_Task item_
Among the entries, find the lines with the string "first" and copy them.

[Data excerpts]
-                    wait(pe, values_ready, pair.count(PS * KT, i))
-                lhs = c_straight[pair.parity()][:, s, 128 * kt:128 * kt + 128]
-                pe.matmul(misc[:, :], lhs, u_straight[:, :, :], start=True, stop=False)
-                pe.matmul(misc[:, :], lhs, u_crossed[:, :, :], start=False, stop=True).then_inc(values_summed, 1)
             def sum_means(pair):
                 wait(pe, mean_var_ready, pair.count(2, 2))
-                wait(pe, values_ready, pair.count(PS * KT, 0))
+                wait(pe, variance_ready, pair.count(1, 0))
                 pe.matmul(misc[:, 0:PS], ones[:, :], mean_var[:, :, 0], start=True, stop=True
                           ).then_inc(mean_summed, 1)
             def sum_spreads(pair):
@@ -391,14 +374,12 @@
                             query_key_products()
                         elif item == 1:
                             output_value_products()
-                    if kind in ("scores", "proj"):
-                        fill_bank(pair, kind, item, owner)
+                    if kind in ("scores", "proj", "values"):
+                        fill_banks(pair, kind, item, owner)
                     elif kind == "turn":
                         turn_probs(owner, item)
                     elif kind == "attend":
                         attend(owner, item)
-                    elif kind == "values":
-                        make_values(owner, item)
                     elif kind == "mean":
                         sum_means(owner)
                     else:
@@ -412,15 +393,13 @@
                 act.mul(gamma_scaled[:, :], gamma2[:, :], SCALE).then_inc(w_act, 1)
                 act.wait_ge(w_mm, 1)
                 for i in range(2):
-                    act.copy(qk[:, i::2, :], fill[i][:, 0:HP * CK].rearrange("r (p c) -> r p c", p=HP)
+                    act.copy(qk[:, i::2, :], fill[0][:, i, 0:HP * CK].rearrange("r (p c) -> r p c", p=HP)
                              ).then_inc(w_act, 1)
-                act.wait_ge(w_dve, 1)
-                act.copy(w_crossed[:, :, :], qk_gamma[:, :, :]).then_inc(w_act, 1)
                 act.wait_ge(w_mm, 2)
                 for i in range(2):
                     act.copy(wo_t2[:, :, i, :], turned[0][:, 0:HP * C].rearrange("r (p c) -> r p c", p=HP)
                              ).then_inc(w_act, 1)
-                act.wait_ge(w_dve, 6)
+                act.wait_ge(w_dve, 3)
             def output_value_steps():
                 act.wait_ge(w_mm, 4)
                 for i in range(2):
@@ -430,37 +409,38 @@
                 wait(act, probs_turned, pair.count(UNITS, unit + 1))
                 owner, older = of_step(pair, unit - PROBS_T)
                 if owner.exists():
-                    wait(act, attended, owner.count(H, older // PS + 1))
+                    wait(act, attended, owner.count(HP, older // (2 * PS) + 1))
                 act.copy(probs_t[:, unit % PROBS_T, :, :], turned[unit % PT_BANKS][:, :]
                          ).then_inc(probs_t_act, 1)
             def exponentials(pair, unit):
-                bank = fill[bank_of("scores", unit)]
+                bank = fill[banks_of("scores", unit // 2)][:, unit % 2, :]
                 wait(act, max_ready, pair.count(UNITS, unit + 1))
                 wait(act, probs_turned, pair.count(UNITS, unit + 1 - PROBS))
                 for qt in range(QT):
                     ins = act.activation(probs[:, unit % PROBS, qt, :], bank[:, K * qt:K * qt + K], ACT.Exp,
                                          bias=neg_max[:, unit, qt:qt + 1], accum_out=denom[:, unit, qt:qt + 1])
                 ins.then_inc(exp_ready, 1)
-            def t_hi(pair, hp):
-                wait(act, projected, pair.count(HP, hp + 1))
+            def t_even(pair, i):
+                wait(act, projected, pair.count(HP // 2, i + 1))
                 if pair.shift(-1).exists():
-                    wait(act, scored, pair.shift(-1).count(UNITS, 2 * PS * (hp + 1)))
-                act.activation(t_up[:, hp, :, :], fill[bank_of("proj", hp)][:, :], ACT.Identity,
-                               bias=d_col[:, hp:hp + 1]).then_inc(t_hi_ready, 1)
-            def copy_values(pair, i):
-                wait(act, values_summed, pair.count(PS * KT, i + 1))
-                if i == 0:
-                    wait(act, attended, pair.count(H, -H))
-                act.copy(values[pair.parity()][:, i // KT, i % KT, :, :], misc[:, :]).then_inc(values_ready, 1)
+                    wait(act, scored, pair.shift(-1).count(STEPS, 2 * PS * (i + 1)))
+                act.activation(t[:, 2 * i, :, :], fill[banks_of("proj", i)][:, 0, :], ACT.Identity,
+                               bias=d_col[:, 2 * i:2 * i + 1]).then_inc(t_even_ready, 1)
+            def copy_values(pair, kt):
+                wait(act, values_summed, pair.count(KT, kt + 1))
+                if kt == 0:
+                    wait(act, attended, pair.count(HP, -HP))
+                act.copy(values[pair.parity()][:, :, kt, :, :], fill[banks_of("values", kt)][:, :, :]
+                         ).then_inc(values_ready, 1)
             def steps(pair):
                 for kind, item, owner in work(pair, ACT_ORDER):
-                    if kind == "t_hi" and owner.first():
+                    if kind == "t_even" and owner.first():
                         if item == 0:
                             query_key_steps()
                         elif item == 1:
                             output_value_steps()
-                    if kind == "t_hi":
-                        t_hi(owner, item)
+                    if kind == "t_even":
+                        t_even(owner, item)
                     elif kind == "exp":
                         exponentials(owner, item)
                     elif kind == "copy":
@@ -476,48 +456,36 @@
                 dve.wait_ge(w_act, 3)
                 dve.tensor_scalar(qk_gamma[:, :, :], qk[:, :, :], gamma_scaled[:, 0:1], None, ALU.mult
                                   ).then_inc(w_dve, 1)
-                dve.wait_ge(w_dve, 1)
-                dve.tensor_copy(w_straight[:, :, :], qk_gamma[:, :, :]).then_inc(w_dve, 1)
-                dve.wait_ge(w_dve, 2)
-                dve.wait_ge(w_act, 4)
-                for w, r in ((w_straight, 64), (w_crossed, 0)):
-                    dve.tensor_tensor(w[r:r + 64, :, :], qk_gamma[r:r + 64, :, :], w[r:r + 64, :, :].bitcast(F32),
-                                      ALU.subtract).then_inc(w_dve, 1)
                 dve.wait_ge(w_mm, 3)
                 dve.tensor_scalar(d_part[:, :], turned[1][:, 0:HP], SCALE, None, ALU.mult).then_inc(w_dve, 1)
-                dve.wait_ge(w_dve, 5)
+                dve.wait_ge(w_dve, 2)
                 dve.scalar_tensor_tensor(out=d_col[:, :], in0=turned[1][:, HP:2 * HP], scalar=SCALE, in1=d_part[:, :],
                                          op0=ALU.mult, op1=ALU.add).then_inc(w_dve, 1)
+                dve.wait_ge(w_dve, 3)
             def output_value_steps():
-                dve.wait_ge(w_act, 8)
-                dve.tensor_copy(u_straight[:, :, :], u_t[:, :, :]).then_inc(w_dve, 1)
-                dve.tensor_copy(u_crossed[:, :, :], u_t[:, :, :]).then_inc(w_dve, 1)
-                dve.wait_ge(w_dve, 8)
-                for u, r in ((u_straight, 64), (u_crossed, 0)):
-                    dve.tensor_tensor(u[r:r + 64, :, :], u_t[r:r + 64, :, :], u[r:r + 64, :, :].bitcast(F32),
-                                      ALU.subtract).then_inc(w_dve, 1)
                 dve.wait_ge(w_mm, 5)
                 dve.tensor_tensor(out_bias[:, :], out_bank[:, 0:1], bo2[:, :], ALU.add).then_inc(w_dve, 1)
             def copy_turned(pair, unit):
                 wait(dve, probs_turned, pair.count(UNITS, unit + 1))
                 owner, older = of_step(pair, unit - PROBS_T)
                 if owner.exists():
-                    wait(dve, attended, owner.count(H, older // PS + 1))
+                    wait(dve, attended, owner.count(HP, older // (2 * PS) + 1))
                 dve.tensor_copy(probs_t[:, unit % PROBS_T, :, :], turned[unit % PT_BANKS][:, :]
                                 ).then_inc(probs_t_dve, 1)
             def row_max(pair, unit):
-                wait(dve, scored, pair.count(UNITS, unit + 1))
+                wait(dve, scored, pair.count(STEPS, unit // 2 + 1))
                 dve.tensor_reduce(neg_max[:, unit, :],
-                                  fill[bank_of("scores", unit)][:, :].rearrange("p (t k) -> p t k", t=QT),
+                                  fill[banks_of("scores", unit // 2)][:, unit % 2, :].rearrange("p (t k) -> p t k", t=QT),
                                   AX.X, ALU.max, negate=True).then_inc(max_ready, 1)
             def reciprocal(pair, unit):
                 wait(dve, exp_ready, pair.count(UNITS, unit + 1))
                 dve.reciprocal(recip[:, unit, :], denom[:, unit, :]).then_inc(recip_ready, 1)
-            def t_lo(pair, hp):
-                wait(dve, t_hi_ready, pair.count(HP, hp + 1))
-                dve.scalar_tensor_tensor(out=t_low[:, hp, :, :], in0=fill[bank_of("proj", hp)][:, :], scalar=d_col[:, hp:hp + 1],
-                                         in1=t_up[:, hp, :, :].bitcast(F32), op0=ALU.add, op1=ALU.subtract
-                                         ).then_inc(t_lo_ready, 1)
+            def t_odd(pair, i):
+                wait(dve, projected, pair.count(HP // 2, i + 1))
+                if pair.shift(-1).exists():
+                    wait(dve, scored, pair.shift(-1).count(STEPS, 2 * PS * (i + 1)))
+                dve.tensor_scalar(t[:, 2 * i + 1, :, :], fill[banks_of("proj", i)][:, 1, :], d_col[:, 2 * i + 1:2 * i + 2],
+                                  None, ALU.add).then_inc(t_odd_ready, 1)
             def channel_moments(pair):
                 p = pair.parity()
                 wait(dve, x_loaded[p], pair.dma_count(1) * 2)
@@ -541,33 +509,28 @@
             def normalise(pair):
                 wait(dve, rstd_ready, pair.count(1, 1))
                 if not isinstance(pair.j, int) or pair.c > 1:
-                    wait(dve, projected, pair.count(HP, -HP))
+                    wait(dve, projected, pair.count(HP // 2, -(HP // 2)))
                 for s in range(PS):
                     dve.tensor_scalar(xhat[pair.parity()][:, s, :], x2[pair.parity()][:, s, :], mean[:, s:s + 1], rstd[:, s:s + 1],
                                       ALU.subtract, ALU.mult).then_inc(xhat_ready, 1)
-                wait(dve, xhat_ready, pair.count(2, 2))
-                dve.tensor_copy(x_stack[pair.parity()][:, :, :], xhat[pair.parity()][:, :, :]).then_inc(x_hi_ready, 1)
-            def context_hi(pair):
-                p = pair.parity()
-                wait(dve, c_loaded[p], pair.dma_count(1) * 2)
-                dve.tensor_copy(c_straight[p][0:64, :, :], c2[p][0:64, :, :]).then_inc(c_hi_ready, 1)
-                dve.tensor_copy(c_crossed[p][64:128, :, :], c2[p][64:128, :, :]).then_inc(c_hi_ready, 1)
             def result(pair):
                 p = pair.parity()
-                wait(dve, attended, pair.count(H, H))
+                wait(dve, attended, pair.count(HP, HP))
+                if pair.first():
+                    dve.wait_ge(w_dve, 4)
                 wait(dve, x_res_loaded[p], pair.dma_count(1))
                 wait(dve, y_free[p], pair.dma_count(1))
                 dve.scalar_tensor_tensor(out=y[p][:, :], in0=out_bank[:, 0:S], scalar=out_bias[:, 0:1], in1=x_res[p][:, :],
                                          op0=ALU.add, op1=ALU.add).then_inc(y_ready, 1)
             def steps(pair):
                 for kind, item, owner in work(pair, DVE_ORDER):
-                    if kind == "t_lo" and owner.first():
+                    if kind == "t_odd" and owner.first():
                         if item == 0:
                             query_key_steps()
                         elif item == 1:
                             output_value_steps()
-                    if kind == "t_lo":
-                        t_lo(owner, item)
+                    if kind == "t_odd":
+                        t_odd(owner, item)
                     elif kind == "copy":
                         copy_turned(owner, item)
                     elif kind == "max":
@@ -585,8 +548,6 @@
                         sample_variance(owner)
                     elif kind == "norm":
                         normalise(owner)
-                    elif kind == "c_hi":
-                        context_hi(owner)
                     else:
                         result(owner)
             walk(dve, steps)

_Exercise answer_
-                    if kind == "t_hi" and owner.first():
+                    if kind == "t_even" and owner.first():
+                if pair.first():
-                    if kind == "t_lo" and owner.first():
+                    if kind == "t_odd" and owner.first():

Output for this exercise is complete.